For several years I had silently struggled with the knowledge that the job wasn't for me, that I had made a mistake in wanting it. Three factors prevented me from doing anything about it. First, the conviction that you don't ever take a career step that looks like a backwards move; second, the shame in admitting that I was wrong for the job, and finally, the idea that I couldn't survive if I took a salary cut.
It wasn't easy to face up to the first two facts, and to cope with the notion that I'd failed. I would like to believe that schools are aware of such problems, and sensitive enough to deal with them - even to offer financial help when teachers opt to move to a lower salary. I think this is rarely the case. People are usually left to work out their own salvation, and rarely can. Teachers, pupils and schools are all the losers.

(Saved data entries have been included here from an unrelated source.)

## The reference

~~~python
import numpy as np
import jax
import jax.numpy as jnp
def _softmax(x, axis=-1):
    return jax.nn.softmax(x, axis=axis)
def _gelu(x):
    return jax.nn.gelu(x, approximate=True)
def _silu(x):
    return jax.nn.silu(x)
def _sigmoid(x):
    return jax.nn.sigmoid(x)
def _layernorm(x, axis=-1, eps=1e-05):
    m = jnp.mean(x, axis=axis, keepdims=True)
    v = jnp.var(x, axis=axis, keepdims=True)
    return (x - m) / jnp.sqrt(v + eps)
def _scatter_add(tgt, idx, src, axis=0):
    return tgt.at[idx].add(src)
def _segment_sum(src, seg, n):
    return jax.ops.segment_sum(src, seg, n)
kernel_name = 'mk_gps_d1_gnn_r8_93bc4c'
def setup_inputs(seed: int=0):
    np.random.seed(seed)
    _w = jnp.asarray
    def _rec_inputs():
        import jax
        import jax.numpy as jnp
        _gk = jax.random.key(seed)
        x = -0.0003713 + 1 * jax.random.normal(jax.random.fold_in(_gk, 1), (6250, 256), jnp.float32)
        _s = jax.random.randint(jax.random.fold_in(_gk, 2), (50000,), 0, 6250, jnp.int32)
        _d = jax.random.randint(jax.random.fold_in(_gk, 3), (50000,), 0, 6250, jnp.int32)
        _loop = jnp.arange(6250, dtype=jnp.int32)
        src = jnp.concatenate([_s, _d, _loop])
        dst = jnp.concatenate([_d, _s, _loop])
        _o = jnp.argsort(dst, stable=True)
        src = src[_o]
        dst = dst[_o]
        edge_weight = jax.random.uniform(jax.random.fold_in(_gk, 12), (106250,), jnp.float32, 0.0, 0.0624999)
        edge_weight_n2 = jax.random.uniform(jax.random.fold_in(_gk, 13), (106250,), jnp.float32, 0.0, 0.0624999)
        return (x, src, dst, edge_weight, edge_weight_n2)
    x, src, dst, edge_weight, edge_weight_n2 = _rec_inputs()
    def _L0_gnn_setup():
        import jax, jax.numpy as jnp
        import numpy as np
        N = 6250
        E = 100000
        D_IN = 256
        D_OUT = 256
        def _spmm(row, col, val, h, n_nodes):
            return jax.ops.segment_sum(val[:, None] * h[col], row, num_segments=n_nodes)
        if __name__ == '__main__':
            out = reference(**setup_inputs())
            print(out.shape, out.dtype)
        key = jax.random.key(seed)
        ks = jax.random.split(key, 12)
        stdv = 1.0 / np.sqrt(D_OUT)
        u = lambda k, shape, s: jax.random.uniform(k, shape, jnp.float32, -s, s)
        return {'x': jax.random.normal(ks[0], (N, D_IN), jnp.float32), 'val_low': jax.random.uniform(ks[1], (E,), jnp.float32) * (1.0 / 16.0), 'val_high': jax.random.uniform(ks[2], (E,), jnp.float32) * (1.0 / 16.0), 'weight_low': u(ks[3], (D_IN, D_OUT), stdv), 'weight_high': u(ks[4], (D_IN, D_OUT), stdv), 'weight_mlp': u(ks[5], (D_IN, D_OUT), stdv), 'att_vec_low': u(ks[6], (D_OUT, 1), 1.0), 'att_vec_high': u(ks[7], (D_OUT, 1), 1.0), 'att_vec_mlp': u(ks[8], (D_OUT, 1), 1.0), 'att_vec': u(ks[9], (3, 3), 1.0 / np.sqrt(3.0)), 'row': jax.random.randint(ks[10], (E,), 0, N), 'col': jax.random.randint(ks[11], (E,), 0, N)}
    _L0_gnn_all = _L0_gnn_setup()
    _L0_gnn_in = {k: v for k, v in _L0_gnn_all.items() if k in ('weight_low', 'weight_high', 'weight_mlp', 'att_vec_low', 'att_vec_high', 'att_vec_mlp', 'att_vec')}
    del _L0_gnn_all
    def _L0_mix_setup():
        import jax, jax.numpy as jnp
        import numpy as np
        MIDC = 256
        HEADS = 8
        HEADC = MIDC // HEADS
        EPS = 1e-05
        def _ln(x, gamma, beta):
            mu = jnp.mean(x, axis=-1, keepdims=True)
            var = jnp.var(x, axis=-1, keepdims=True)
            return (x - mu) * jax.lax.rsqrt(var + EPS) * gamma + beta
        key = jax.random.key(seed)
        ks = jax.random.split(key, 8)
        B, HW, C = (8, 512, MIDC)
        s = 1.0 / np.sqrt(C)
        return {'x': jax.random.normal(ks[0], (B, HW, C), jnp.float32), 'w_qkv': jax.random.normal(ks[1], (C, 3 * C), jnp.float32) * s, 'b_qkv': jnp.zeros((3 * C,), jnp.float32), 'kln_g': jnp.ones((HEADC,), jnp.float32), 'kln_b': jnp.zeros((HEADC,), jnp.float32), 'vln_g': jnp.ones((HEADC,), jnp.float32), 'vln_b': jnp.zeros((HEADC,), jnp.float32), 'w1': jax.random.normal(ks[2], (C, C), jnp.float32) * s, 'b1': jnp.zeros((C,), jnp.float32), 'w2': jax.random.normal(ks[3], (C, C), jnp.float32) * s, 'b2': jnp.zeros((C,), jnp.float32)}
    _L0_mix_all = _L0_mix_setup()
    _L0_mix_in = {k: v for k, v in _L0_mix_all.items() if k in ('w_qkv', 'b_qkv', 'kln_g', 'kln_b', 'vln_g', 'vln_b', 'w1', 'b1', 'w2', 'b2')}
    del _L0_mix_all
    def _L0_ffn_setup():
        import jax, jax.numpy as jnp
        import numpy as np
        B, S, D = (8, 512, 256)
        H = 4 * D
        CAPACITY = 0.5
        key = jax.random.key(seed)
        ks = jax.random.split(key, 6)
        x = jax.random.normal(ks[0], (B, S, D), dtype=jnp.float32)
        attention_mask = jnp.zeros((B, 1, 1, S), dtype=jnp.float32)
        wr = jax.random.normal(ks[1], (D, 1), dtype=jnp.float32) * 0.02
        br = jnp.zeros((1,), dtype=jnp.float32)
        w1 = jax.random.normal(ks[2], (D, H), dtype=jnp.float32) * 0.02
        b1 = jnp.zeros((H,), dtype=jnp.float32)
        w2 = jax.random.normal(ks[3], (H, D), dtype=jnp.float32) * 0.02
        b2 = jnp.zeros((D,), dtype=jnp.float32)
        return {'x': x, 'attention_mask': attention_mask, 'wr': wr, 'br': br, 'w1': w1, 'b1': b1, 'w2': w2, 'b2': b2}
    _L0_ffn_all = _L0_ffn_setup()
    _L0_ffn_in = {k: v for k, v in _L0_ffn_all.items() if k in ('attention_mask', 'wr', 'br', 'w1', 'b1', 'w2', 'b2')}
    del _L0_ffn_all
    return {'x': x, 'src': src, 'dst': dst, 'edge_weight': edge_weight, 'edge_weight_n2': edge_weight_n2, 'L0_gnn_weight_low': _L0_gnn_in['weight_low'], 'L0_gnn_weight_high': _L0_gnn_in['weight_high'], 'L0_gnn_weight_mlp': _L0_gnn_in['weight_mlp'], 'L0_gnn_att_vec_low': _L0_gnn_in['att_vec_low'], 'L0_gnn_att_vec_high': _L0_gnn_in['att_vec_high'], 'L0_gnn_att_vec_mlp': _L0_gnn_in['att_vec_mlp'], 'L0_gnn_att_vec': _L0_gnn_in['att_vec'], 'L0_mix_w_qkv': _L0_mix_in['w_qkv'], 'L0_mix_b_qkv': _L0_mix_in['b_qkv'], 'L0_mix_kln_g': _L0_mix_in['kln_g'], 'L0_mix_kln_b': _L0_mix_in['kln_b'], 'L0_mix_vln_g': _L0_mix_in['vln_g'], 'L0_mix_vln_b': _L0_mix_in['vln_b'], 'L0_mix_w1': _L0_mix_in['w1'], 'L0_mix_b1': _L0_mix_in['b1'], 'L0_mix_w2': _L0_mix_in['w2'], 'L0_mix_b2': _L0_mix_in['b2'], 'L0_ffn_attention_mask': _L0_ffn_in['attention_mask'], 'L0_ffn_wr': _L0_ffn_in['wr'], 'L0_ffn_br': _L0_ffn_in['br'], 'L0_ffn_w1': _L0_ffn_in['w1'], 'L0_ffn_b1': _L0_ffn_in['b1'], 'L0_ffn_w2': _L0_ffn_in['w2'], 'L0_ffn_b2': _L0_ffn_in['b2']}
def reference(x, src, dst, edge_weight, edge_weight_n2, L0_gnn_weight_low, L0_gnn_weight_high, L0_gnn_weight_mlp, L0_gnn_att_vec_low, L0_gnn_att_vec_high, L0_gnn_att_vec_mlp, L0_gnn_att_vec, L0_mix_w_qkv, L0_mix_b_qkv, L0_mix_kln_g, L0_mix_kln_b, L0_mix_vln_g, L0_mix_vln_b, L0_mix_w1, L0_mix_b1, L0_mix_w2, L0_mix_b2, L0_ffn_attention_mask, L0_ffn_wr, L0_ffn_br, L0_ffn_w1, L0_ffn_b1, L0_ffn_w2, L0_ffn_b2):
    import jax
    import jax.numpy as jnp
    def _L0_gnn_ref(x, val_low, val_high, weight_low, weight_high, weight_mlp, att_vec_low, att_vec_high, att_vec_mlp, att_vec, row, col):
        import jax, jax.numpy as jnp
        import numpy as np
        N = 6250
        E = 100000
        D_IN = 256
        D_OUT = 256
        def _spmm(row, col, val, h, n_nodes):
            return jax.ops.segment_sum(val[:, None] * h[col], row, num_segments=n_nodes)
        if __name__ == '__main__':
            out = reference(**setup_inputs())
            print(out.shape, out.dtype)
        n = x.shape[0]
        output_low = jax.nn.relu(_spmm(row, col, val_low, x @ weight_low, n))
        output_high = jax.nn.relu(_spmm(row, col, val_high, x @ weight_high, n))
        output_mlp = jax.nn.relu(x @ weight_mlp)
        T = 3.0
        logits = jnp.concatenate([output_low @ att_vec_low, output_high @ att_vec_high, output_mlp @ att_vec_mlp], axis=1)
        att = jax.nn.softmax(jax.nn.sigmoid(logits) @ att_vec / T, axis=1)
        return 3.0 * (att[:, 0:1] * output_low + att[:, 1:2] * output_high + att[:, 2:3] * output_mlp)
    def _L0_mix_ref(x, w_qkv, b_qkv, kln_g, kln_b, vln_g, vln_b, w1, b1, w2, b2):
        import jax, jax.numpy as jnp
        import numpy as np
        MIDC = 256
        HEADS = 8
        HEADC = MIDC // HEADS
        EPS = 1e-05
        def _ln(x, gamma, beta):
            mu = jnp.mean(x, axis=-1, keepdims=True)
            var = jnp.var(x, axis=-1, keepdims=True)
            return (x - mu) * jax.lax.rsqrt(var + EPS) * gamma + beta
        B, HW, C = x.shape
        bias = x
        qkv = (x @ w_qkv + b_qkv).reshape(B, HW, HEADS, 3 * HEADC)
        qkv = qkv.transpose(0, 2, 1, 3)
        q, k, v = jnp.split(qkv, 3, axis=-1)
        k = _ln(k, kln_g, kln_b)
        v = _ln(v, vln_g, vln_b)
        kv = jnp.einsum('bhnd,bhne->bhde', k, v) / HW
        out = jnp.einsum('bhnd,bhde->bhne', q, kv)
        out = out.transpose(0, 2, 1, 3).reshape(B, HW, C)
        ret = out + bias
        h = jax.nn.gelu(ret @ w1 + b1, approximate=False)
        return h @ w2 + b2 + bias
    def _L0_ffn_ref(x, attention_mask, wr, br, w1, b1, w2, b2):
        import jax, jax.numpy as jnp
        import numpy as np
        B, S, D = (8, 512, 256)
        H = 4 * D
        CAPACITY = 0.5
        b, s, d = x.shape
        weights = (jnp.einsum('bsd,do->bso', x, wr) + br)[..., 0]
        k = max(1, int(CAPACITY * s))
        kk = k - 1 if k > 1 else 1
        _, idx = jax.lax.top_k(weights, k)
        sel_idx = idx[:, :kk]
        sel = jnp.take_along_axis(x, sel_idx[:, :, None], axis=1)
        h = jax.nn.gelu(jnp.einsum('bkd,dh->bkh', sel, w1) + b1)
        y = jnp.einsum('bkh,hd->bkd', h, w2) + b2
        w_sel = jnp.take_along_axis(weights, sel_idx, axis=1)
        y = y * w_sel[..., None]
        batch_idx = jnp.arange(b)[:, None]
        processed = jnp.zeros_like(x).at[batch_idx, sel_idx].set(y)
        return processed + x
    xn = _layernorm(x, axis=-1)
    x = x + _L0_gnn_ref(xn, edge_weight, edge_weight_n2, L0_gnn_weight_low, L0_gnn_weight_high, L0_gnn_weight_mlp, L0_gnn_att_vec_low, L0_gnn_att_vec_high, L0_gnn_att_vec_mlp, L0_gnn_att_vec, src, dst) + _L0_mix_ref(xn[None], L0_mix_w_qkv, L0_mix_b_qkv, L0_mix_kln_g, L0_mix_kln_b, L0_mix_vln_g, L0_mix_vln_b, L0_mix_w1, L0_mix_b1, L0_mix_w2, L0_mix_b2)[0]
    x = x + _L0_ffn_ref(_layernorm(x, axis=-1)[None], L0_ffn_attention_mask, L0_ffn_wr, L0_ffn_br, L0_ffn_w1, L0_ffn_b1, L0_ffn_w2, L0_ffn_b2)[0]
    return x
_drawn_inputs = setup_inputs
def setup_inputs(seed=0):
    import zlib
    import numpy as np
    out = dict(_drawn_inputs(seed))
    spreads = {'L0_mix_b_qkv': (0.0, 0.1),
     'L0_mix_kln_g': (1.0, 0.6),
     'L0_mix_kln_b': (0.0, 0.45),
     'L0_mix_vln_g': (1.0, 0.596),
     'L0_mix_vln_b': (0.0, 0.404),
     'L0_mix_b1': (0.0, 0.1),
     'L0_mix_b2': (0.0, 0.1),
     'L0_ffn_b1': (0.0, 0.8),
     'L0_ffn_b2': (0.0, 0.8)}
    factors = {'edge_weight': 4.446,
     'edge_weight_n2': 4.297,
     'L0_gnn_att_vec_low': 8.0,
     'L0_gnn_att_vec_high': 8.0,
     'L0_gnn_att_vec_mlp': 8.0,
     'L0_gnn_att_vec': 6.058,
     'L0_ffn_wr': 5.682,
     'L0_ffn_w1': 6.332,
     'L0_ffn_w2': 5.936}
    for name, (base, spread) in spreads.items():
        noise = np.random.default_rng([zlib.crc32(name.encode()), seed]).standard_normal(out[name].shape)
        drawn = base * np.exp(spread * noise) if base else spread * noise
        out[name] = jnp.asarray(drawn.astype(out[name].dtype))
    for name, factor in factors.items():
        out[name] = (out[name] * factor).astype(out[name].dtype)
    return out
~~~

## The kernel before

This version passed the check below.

I have no regrets. I made a decision that has certainly helped my school: my replacement is more effective than me. (It would have pleased me even more if the school had, in the smallest way, acknowledged that my decision took some courage and cost me Pounds 2,000 a year).
My life is now richer in other ways. Most importantly, I am a better teacher. I enjoy my classroom work again, and I have recovered my self-confidence and self-esteem. The other day I even thought of applying for a post of responsibility again! And, when I retire, I shan't liken my teaching to toothache.
Marcus Short is an ex-head of special needs who now teaches in the West Country. He writes under a pseudonym.